TASK TO COMPLETE:
Copy verbatim the block of lines in the entries below whose first line contains "to 1.0141 |" and whose last line contains "The kernel became". Leave out all other lines.
##### DATA #####
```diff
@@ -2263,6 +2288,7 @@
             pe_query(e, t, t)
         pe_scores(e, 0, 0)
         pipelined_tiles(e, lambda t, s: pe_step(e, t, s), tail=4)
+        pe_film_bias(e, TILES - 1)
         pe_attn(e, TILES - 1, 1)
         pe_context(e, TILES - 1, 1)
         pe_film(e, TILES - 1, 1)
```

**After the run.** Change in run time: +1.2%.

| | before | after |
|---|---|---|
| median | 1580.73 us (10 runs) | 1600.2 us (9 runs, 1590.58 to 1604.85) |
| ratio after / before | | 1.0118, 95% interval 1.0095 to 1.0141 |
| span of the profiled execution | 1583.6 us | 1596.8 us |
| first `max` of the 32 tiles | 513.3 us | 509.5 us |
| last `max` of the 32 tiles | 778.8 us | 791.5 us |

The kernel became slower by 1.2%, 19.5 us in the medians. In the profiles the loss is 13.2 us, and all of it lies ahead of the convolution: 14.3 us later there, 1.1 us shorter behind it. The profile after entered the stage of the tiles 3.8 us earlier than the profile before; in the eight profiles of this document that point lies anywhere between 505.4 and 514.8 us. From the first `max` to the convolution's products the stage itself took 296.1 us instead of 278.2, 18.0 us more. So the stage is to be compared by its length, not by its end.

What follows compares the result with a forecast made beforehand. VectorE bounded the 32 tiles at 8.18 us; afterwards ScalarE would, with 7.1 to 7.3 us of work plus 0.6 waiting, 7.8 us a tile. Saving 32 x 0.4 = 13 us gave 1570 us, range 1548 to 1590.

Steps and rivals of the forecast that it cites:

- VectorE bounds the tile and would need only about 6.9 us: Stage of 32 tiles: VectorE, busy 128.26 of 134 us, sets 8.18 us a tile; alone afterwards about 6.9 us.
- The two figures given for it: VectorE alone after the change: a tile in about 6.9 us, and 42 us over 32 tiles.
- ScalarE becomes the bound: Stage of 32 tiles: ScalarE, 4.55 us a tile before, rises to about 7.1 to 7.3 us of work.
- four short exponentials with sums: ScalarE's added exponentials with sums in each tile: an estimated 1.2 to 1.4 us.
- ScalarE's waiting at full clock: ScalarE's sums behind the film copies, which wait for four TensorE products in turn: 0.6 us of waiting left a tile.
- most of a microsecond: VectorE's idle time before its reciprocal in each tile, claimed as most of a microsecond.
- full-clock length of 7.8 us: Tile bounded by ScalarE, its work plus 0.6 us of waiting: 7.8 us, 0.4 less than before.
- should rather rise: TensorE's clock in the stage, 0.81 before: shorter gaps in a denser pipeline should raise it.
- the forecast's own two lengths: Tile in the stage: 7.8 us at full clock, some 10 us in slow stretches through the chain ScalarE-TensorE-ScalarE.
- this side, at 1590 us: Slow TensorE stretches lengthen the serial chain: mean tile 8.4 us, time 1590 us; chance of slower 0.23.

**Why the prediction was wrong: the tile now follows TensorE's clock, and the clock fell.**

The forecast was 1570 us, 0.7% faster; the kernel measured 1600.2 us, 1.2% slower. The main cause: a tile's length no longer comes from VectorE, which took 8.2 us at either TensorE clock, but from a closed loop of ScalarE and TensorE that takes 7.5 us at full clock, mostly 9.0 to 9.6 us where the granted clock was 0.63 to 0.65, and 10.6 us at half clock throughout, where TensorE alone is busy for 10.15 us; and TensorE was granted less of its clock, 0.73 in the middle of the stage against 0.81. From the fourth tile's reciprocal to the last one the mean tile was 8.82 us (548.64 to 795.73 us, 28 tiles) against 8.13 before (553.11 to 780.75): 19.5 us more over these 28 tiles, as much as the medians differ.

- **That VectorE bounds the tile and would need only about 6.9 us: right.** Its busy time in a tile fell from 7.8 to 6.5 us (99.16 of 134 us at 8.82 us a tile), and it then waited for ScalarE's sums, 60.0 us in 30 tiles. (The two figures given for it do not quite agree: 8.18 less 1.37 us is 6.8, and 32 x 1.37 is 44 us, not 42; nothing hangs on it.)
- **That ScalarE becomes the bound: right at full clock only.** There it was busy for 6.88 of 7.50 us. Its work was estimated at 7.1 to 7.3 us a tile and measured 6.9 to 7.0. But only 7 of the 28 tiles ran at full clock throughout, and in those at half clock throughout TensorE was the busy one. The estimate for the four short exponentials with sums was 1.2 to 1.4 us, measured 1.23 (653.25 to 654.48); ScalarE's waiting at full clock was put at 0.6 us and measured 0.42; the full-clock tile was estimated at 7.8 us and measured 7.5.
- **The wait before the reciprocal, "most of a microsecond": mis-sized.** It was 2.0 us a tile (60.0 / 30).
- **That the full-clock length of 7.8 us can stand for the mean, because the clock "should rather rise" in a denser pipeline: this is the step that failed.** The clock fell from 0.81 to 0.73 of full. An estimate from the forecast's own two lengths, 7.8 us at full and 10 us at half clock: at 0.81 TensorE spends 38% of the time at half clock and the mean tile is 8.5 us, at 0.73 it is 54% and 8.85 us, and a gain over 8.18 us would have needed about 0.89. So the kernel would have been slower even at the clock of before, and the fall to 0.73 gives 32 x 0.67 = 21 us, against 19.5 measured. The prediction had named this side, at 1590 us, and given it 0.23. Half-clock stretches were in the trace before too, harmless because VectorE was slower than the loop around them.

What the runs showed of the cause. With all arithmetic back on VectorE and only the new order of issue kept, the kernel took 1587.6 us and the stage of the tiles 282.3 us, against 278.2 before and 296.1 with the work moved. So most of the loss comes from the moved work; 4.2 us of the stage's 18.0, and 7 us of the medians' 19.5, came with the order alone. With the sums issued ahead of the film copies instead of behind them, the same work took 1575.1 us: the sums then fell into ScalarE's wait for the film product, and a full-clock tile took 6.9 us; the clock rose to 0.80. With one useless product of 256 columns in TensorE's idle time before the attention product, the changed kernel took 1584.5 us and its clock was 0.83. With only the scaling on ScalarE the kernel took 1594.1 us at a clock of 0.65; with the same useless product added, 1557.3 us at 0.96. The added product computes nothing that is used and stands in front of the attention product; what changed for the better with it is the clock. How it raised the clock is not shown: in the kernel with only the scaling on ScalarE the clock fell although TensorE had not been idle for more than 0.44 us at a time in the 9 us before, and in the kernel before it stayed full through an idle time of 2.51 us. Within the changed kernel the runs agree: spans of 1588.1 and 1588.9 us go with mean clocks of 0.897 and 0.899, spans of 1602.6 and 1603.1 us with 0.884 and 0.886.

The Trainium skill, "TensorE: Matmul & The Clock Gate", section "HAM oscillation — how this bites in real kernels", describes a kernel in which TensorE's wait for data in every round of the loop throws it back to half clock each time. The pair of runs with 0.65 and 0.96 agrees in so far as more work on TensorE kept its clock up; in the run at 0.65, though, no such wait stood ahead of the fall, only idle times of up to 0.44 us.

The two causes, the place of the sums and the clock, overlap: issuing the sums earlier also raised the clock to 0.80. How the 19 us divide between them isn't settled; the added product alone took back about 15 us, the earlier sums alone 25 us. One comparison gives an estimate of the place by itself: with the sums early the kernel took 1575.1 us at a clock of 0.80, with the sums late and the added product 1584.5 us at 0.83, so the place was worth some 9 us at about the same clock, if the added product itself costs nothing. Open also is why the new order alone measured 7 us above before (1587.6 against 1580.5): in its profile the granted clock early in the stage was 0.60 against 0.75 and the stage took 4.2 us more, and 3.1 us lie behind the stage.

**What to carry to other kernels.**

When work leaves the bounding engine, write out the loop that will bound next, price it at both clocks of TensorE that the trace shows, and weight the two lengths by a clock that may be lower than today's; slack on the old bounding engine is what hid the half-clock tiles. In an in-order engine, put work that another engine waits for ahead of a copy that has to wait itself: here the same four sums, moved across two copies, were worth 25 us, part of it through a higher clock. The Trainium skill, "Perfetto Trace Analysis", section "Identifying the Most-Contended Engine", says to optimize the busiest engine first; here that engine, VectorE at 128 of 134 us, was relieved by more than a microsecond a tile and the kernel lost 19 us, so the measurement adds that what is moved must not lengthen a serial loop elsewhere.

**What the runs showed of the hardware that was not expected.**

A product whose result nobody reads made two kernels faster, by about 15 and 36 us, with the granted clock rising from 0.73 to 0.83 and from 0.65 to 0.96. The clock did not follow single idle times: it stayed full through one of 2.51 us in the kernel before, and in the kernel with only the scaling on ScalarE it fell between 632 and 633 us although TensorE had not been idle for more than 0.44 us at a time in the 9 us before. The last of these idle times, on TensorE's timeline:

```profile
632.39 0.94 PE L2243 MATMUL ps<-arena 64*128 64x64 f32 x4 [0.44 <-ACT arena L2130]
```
#####
ANSWER AREA:
| ratio after / before | | 1.0118, 95% interval 1.0095 to 1.0141 |
| span of the profiled execution | 1583.6 us | 1596.8 us |
| first `max` of the 32 tiles | 513.3 us | 509.5 us |
| last `max` of the 32 tiles | 778.8 us | 791.5 us |

The kernel became slower by 1.2%, 19.5 us in the medians. In the profiles the loss is 13.2 us, and all of it lies ahead of the convolution: 14.3 us later there, 1.1 us shorter behind it. The profile after entered the stage of the tiles 3.8 us earlier than the profile before; in the eight profiles of this document that point lies anywhere between 505.4 and 514.8 us. From the first `max` to the convolution's products the stage itself took 296.1 us instead of 278.2, 18.0 us more. So the stage is to be compared by its length, not by its end.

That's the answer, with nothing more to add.